For EU‑based data, the expectations remain uncompromising: it must stay within the EU unless strict safeguards are in place, and organisations must be able to demonstrate full visibility and control over its location at all times. GDPR continues to anchor these obligations, but DORA adds a new operational layer by forcing firms to interrogate their providers’ architectures, subcontracting arrangements, and data‑handling practices in far greater depth. As data flows through multi‑tenant environments and distributed systems, the burden on both providers and customers to maintain clarity, accountability, and lawful processing has never been higher. In many ways, data sovereignty has become the backbone of operational resilience, because without certainty about where data lives, no organisation can credibly claim to be resilient.

Supervisory authorities across Europe aren’t wasting any time either. The ECB, the FCA, the BaFin and the Banque de France have all signalled that operational resilience will be a central theme of their oversight in 2026. Their messaging has been consistent: DORA is not a box‑ticking exercise, and compliance will not be judged solely on the existence of policies. What matters is whether firms can demonstrate real, measurable resilience in the face of technology disruptions. Incident reporting processes, risk management frameworks, and third‑party oversight arrangements are already coming under closer examination.

In parallel, the European Insurance and Occupational Pensions Authority (EIOPA) has brought additional clarity by publishing its DORA Oversight Guide. The guide explains how supervision of third‑party service providers will work in practice, including the role of the “Lead Overseer,” a concept that has raised both interest and concern among providers.
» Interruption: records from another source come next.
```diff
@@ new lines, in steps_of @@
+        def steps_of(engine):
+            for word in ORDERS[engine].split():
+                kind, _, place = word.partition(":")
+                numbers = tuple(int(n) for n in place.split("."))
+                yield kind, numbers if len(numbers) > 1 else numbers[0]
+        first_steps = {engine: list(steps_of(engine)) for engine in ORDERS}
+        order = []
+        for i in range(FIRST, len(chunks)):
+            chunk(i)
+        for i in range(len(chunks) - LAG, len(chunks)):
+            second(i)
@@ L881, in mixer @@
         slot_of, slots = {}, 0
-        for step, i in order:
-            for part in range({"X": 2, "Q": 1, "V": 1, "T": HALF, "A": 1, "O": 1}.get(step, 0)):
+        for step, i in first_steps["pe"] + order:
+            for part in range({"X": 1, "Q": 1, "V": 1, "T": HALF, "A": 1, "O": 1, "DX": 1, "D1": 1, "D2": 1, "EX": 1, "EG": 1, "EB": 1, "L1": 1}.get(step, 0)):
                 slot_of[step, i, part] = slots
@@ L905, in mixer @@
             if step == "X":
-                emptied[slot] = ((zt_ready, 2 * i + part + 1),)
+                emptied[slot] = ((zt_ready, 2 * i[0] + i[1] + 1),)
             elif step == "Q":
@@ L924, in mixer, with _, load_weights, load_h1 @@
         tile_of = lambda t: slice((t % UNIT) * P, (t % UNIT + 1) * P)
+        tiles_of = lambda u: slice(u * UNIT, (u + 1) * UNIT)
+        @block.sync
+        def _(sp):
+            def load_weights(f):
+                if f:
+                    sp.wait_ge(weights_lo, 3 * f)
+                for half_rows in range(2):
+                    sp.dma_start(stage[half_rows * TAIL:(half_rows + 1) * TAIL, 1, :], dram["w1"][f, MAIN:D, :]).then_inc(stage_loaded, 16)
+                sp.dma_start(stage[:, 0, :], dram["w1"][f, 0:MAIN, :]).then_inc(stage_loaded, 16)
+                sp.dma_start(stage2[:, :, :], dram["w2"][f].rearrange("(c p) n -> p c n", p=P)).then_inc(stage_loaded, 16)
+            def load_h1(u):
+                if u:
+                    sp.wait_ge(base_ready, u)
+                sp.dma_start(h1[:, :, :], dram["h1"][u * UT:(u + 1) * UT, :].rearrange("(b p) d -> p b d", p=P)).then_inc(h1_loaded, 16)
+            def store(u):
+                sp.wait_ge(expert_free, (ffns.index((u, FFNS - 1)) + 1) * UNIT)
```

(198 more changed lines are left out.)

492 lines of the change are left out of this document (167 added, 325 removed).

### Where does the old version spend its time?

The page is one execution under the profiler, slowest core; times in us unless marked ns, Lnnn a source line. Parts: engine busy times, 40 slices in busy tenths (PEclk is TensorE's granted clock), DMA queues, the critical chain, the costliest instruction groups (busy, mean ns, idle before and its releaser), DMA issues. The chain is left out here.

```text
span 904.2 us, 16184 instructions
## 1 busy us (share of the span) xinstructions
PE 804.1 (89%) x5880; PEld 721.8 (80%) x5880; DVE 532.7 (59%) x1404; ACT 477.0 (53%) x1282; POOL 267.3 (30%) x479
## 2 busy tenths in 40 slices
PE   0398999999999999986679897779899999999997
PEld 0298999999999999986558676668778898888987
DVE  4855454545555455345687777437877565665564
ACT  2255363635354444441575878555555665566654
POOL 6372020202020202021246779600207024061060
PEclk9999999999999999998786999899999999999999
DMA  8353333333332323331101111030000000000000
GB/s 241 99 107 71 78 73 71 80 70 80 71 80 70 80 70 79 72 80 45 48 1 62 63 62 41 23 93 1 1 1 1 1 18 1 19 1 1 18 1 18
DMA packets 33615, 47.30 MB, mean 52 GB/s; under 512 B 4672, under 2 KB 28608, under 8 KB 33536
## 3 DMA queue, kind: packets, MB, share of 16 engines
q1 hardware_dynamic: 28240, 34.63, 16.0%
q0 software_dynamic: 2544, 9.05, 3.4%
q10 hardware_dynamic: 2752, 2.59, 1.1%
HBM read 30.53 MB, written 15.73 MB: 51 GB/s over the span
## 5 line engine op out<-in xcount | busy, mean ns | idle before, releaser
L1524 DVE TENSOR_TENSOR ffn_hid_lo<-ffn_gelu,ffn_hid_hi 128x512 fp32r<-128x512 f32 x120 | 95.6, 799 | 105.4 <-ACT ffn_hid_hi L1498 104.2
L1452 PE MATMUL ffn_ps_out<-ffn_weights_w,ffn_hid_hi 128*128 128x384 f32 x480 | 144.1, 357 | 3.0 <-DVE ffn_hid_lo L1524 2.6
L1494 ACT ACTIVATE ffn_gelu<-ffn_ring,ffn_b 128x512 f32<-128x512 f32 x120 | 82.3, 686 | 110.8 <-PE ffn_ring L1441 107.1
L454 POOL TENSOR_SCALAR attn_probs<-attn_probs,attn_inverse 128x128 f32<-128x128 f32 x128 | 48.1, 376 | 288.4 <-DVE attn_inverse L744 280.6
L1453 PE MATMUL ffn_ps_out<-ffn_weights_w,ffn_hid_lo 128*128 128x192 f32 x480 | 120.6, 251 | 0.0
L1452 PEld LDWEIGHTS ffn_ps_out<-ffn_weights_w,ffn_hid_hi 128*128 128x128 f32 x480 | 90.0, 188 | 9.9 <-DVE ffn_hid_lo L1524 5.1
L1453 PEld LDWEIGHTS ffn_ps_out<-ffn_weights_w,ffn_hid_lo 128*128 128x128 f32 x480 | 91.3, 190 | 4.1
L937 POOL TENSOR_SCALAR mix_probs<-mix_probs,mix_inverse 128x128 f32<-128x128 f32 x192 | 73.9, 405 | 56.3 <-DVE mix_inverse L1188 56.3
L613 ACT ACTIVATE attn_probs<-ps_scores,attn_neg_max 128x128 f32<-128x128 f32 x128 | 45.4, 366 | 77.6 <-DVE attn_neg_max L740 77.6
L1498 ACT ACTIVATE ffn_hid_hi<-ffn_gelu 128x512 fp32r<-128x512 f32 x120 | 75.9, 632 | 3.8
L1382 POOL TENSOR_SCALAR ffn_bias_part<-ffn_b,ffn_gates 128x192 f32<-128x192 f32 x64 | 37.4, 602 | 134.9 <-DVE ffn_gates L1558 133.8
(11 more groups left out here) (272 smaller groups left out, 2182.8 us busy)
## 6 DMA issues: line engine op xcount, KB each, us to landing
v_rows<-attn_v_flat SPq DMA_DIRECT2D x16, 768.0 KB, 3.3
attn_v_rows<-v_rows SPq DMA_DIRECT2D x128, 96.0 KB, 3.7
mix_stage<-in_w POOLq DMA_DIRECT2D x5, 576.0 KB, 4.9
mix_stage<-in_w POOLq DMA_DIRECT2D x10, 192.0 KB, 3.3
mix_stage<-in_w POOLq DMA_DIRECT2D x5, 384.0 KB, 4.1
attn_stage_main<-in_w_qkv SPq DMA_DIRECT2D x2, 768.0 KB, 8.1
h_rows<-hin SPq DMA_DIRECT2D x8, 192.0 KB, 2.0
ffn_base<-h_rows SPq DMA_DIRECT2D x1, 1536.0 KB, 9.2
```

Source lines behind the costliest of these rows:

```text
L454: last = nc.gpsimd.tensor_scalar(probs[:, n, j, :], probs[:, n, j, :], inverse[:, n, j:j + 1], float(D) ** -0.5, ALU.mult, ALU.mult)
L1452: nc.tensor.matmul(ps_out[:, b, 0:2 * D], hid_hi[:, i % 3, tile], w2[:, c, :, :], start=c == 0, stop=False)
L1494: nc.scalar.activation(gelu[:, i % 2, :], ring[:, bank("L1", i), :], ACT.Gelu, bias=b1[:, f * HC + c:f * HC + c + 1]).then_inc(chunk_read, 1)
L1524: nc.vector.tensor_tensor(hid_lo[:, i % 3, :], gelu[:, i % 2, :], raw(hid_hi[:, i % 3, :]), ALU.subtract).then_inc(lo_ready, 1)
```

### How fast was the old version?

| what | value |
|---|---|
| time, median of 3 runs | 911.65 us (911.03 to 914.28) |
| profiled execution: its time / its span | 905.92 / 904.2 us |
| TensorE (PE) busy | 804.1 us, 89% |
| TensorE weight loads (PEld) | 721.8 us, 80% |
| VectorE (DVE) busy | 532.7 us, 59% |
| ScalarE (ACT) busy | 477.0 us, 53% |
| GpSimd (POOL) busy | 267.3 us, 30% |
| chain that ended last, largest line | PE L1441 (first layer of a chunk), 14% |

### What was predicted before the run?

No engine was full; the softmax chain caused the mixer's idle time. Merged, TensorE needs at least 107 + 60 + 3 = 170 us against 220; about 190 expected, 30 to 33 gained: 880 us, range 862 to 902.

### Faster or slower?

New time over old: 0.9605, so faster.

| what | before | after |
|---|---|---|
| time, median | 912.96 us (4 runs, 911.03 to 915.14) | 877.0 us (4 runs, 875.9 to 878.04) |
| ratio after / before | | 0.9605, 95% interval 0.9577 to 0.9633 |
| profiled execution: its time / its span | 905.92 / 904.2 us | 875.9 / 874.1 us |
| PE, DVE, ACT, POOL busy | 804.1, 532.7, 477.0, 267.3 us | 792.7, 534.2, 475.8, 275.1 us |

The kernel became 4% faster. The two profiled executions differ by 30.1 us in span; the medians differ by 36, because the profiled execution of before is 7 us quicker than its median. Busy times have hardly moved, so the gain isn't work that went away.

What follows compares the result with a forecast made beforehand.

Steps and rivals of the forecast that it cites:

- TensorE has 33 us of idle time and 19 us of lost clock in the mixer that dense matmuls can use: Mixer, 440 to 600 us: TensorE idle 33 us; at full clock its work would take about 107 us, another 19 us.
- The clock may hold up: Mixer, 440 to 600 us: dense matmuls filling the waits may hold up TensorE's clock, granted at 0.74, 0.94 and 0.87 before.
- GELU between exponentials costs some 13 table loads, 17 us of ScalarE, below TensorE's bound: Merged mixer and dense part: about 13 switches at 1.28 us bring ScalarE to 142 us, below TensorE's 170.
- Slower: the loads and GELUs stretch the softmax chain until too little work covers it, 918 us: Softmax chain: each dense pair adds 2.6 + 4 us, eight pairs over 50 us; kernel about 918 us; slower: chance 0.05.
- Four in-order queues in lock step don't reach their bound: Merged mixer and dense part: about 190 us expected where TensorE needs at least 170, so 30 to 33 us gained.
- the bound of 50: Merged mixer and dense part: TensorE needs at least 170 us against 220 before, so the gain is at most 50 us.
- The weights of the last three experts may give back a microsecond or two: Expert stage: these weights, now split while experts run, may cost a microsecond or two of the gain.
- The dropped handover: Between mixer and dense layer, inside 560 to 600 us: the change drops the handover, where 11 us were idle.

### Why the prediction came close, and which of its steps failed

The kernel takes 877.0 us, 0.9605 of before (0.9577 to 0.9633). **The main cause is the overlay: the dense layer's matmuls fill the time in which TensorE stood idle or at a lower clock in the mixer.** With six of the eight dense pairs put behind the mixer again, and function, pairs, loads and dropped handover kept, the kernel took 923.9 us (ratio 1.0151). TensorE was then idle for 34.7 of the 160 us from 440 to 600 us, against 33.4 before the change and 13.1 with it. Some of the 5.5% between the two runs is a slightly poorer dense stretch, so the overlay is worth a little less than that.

Overall, it gives firms a better sense of what to expect and reinforces that oversight will be active, coordinated, and increasingly driven by data.

Yet despite all this regulatory momentum, the industry’s readiness tells a different story. A major survey published in August 2025 revealed that 96% of European financial institutions do not yet feel fully resilient under DORA’s standards. Many cite budget pressures, rising supplier costs, and the sheer complexity of mapping and managing subcontracting chains. Others point to the strain on IT and security teams, who are being asked to deliver resilience at a scale and pace that outstrips available resources. This is echoed in 11:11 Systems’ global survey of 800+ IT leaders, where 46% of respondents said the complexity of planning cyber incident recovery is their biggest challenge. The result is a widening gap between regulatory expectations and operational reality, a gap that may soon become visible in supervisory findings.

However, taken together, the last 12 months have marked a turning point. DORA has moved from concept to practice, from preparation to enforcement. The regulatory framework is complete, supervisors are mobilising, and the industry is still finding its footing. For financial institutions and service providers alike, the message is clear: operational resilience is no longer a future ambition. It is a present‑day obligation, and the scrutiny is only going to increase.

In summary, this signals a clear shift:

• The regulatory framework is now complete; we’re no longer waiting for missing parts.
• Supervisors are moving into enforcement mode.
• Subcontracting chains and third‑party oversight are the hottest areas of scrutiny.
• Incident reporting expectations are now fully defined and active.
• Most firms are behind, so regulators may take a pragmatic but firm approach

Now it is abundantly clear that the window for preparation has closed, and the time for demonstrable resilience has arrived.